=== Section Start ===
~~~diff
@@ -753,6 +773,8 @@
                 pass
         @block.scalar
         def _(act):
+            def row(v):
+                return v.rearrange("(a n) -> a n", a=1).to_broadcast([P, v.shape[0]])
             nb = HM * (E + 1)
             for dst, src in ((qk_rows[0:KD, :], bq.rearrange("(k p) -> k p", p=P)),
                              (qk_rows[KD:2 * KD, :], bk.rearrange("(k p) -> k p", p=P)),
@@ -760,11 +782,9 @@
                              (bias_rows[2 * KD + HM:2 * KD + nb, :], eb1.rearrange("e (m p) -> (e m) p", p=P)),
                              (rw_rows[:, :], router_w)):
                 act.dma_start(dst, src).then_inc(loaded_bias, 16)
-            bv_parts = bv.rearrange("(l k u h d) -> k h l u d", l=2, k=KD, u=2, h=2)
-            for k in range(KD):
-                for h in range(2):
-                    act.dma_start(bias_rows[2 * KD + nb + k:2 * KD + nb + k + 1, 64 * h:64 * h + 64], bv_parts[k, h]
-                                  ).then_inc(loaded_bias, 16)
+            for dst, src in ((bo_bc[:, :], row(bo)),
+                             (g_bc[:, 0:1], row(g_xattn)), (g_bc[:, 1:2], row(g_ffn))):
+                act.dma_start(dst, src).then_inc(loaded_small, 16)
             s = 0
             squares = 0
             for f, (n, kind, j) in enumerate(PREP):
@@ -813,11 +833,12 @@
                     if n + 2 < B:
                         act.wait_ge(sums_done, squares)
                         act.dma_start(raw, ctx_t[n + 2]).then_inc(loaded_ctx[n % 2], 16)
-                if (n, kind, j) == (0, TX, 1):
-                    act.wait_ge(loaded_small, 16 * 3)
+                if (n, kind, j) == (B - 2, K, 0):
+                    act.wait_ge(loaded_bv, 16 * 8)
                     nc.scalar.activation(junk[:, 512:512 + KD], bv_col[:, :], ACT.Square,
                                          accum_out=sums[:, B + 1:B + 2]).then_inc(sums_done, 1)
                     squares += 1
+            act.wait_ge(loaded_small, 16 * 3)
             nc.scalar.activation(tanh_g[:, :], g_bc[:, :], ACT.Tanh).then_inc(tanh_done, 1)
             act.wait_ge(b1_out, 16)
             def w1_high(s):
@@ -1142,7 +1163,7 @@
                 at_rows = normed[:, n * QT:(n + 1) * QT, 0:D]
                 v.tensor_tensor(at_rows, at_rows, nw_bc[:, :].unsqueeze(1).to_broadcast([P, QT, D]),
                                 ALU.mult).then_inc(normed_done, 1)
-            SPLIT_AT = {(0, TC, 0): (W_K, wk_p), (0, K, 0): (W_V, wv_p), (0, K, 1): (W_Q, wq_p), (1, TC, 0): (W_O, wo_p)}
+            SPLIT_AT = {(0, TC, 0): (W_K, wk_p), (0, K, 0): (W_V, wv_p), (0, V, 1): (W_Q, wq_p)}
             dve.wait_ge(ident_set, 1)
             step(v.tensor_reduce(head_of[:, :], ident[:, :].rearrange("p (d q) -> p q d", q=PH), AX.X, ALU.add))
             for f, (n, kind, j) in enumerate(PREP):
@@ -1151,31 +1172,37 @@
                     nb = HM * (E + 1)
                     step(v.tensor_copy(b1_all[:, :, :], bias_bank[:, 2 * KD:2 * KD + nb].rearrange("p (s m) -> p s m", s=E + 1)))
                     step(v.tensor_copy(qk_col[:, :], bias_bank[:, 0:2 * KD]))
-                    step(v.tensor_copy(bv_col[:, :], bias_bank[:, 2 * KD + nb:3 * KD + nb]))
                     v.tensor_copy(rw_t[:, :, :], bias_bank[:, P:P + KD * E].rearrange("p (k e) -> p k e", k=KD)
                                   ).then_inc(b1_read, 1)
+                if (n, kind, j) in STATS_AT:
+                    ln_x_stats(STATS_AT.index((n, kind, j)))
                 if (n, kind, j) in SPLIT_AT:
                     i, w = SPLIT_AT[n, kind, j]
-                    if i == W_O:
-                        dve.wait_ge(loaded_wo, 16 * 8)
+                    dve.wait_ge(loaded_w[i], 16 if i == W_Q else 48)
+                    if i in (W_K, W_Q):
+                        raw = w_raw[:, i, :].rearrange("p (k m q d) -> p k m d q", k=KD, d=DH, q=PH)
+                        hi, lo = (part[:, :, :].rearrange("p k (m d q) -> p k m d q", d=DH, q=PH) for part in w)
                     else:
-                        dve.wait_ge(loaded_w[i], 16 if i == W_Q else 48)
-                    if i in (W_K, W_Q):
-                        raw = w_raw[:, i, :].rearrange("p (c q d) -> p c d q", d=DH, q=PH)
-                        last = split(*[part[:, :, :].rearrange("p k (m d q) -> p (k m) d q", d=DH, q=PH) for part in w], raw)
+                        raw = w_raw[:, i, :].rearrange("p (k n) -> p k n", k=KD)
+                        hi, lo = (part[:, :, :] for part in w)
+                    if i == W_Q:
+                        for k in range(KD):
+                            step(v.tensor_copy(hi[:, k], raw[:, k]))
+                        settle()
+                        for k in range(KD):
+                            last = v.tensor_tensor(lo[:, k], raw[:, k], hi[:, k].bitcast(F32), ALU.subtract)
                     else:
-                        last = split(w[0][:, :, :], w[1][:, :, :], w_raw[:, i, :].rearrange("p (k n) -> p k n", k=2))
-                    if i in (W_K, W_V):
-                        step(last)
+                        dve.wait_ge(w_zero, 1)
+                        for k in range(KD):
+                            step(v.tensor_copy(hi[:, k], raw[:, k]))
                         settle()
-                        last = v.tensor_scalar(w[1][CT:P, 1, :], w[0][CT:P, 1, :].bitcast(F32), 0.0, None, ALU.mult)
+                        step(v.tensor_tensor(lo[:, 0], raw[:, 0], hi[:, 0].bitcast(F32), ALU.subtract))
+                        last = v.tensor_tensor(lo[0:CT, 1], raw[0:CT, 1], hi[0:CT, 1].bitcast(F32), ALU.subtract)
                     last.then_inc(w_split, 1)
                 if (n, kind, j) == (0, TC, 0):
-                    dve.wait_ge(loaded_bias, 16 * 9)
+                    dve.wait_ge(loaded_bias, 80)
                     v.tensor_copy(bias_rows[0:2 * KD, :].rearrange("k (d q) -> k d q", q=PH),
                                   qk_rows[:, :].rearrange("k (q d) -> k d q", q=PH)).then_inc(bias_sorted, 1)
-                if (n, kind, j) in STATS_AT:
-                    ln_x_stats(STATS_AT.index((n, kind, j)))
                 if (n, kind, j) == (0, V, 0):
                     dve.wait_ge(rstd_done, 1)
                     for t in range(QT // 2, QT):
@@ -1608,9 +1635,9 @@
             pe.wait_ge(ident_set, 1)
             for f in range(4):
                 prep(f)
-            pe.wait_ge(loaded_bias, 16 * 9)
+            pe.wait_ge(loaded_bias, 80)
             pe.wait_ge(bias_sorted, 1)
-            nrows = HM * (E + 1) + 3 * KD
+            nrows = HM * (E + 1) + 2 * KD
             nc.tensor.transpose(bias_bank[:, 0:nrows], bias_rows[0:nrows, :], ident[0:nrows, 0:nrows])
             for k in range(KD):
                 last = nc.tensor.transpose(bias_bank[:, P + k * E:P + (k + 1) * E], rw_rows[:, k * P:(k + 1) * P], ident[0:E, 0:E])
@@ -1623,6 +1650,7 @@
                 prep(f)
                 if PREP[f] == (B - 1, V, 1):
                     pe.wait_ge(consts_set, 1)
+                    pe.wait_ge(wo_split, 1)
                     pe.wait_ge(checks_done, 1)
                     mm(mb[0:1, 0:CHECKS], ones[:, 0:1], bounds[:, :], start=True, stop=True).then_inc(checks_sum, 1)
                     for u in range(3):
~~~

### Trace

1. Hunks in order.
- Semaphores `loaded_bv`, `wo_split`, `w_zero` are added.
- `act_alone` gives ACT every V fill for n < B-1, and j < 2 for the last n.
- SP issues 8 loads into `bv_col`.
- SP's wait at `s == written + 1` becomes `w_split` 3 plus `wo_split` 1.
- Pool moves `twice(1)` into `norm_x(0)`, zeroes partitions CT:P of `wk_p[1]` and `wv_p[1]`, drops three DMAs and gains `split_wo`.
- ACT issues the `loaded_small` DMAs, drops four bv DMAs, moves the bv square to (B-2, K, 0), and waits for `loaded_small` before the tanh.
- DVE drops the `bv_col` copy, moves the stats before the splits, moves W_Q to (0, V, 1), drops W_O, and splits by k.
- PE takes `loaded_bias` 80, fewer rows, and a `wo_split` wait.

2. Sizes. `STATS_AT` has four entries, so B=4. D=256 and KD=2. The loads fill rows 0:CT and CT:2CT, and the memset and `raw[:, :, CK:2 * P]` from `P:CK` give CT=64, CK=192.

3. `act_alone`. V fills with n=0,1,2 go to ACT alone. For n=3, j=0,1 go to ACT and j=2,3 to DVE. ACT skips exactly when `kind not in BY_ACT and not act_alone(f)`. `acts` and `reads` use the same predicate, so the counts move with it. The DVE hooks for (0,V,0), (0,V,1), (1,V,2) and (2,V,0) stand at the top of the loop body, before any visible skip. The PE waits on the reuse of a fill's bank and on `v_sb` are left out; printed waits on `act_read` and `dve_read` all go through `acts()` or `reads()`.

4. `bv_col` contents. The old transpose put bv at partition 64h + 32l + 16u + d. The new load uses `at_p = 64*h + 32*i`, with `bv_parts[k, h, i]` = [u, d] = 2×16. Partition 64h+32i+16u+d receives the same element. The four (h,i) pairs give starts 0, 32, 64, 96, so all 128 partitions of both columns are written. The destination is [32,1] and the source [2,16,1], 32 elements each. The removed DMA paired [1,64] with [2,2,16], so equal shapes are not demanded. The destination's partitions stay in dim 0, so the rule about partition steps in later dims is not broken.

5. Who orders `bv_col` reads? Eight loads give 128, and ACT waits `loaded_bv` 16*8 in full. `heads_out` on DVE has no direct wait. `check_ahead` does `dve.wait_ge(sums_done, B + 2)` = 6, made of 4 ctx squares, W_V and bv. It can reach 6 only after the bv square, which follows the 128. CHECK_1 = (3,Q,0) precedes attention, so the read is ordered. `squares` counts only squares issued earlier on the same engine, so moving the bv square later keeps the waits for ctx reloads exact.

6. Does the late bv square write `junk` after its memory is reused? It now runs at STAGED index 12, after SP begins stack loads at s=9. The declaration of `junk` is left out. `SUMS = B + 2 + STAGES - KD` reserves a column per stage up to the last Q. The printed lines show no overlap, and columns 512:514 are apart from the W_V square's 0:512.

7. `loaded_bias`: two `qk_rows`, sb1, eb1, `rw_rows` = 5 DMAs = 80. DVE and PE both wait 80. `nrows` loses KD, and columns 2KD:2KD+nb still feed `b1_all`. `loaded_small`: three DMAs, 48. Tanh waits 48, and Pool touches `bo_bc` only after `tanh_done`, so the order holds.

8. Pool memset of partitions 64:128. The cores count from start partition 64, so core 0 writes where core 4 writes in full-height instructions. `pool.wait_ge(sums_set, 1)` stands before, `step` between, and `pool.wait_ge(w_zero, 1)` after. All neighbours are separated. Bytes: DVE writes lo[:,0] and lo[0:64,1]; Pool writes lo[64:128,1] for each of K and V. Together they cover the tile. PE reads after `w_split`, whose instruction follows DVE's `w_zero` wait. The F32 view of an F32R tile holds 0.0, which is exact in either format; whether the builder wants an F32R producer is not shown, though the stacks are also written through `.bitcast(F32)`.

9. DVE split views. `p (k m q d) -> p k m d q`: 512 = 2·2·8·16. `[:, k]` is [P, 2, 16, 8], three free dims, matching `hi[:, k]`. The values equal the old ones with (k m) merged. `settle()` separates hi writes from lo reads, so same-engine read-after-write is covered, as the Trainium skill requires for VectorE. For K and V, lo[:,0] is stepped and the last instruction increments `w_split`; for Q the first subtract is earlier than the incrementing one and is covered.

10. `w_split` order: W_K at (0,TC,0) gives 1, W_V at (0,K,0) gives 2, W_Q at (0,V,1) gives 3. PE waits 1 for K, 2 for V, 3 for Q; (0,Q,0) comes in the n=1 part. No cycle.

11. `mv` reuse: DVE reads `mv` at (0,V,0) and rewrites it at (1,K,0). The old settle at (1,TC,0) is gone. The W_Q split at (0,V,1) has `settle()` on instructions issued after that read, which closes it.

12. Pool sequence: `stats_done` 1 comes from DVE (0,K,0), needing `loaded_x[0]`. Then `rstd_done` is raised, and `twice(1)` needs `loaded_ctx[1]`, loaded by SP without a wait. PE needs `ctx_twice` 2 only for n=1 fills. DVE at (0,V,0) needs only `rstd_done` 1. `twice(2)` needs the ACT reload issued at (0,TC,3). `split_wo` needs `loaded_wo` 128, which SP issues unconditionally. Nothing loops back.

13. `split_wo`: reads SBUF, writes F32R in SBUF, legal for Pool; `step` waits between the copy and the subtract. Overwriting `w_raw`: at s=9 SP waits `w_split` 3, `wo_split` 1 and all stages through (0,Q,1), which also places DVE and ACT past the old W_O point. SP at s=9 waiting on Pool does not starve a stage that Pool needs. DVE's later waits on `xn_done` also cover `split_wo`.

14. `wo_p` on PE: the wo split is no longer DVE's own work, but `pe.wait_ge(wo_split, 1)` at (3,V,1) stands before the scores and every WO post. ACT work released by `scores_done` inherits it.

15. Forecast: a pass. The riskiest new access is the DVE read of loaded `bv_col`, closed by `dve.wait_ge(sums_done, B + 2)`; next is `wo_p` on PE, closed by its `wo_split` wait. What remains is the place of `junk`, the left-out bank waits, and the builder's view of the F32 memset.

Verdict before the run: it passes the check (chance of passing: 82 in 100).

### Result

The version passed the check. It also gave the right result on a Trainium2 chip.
=== Section End ===
Filter the records above for "into" and copy every matching line.

## Response to the task
- SP issues 8 loads into `bv_col`.
- Pool moves `twice(1)` into `norm_x(0)`, zeroes partitions CT:P of `wk_p[1]` and `wv_p[1]`, drops three DMAs and gains `split_wo`.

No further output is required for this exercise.